Over the next 16 months, Hansen went through a barrage of treatments, testing the limits of his resolve. For those who know him best, they say the truly phenomenal part of his story is how seemingly unafraid he was.
"He was so amazingly positive about it, it kind of inspired me to be positive about it," Robin said.
Hansen started feeling better once the effects of the radiation started wearing off. Though a positron emission tomography, or PET, scan still showed some remnants of potential cancer, the doctor said the treatments were successful. But, Hansen still wasn't sure whether he was out of the woods.
"It's the best news on the planet, but honestly it wasn't completely relieving," he said. "The PET scans still show signs of leftover radiation. There's always this uncertainty that you still have cancer."
And the next struggle was just about to begin: getting back to flying status.
"I couldn't get a waiver to go back to fly because of the cancer," he said. "The doctors at flight medicine kept pushing and pushing and not getting any answer. I'm really fortunate that my commanders and the flight docs fought for me to stay in until they could get a waiver through for me to go back and fly.
"They were all willing to set aside the code to make my dreams possible, when it would have been so easy for them to let me go," he said.
Persistence paid off, and his medical waiver to return to flying came in March 2013.
"I joined ENJJPT class 13-07 and started right back in the T-38," he said. "My flight mates accepted me and made me feel like I had never left."
Air Force Lt. Col. Bryan Schrass the instructor pilot who flew with Hansen in the T-6 before his diagnosis, had been diagnosed with colon cancer around the same time as Hansen. He, too, returned to flying status a few months before Hansen did, and he was assigned to a new flight -- Hansen's new flight.
"It's really unheard-of," the lieutenant said. "Instructor pilots don't really switch airframes. He switched over and was assigned to the flight I was joining."
Hansen felt complete again sitting in the cockpit. Schrass and Hansen developed a kinship very few other pilots develop with the instructors who teach them to fly.
"It was a thrill for me," Hansen said. "He was someone who could relate to my story. It was a benefit I might not have gotten from a different instructor."
When assignment night came along, Hansen's dream of getting back into the cockpit was complete as he learned he was the only one in his class selected to fly the F-22 Raptor. His classmates rushed him from both sides and carried him on their shoulders.
"It was our No. 1 choice. I felt kind of like Rudy," Hansen said, referring to the protagonist in a movie about an undersized Notre Dame football player. "For me, this is the meanest airplane ever. I think there's a great future for that airframe, so it was a no-brainer for my wife and me."
Hansen was named a distinguished graduate and received the Daedalian Award for top formation pilot, the Flying Excellence Award for the top overall flying score, and the Commander's Trophy for being the top graduate in his class.

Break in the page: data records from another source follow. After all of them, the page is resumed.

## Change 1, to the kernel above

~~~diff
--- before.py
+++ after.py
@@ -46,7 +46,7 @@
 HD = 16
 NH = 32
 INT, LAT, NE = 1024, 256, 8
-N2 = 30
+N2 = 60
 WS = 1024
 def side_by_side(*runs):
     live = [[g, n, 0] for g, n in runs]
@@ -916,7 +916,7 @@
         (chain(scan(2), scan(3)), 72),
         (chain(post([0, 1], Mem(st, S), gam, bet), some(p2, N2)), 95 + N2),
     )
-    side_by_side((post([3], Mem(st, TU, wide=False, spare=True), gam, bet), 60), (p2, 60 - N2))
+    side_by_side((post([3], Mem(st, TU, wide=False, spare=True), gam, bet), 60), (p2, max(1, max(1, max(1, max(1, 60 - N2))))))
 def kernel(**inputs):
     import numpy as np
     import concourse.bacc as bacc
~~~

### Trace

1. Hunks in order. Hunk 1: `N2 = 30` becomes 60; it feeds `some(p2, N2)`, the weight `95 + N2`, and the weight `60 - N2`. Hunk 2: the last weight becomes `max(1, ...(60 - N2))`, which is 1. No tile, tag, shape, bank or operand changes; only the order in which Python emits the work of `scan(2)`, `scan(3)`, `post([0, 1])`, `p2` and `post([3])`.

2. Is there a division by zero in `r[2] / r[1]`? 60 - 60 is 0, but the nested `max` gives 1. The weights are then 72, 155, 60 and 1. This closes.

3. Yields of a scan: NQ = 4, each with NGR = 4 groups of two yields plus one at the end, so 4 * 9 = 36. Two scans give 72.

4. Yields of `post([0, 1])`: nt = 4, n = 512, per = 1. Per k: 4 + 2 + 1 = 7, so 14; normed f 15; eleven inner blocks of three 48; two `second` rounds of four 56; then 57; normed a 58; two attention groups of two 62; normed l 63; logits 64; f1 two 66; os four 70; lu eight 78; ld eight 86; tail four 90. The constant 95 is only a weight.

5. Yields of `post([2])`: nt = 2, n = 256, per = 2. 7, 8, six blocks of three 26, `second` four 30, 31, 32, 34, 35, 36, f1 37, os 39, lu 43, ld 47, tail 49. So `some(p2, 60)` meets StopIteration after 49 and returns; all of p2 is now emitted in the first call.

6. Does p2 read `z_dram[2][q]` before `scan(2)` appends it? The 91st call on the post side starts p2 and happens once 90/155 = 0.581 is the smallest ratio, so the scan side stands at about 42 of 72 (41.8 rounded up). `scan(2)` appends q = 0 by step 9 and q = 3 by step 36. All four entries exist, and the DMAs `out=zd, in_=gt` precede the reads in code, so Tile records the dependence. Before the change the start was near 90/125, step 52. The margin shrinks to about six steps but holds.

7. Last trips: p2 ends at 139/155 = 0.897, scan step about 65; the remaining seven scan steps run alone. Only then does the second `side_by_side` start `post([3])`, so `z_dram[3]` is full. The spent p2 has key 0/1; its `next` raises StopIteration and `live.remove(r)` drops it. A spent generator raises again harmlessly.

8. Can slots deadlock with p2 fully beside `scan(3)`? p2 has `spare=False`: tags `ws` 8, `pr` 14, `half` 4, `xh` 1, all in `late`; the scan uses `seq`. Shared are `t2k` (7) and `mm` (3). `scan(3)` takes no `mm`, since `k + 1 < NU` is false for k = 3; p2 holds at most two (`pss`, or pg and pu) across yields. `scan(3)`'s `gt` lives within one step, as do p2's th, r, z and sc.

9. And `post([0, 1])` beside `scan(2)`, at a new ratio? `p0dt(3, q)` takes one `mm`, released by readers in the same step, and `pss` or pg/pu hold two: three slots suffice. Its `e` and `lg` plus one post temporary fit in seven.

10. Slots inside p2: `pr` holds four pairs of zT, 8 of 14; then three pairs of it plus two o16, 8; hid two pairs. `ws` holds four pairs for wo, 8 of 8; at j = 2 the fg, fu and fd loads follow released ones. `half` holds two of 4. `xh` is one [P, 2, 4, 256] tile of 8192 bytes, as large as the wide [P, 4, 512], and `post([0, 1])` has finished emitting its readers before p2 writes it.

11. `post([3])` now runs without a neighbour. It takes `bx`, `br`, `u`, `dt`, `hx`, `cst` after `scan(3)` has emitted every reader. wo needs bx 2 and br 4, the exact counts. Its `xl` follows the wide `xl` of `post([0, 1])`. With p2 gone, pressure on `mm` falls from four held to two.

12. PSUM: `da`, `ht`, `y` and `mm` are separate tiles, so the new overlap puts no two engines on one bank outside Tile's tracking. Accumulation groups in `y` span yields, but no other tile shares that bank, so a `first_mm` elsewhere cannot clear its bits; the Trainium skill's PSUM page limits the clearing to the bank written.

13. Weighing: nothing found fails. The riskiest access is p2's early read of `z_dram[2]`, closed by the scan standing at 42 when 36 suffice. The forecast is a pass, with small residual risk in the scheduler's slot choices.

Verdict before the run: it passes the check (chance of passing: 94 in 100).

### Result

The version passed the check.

It's been nearly two years since his last radiation treatment, which according to his last scan wiped out the final traces of Hodgkin lymphoma. For Hansen, none of these dreams would have been possible without the support of those around him.
"I owe my life and career to everyone in the Sheppard community, and I will be forever grateful for the opportunity they have given me," he said. "I'm 30 now. A year ago, I was battling cancer. And now it feels like everything is falling into place."
Two days after graduation, he married the love of his life. Hansen will complete Introduction to Fighter Fundamentals here before heading to Tyndall AFB, Fla., to train in his dream fighter.
(Air Force Staff Sgt. Mike Meares contributed to this story.)